2.   A. This is a rogue AP attack. Attackers set up their own access points in an attempt to get wireless devices to connect to the rogue APs instead of the authorized access points.

3.   B. This is most likely a bluejacking attack. If a victim’s phone has Bluetooth enabled and is in discoverable mode, it may be possible for an attacker to send unwanted texts, images, or audio to the victim’s phone.

4.   D. Disassociation attacks against a wireless system are attacks designed to disassociate a host from the wireless access point and from the wireless network.
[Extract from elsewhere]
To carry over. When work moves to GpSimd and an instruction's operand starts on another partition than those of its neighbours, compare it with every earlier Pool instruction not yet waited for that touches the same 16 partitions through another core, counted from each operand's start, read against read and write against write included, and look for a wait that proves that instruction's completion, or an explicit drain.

If the attacker has a list of MAC addresses for the wireless devices, they can spoof de-authentication frames, causing the wireless devices to disconnect from the network.

5.   B. This is a DDoS attack. DDoS (or distributed denial-of-service) attacks attempt to overwhelm their targets with traffic from many different sources. Botnets are quite commonly used to launch DDoS attacks.

6.   B. ARP poisoning is an attack that involves sending spoofed ARP or RARP replies to a victim in an attempt to alter the ARP table on the victim’s system. If successful, an ARP poisoning attack will replace one of more MAC addresses in the victim’s ARP table with the MAC address the attacker supplies in their spoofed responses.

7.   C. This is a URL redirection, as the name Microsoft has a zero in place of the o character.

8.   B. PDFs have macro capability and can execute a variety of code bases if allowed.

9.   C. Man in the browser attacks are frequently carried out via browser extensions or plugins.

10.   A. This is a MAC flooding attack—an attempt to overflow the MAC tables in the switches.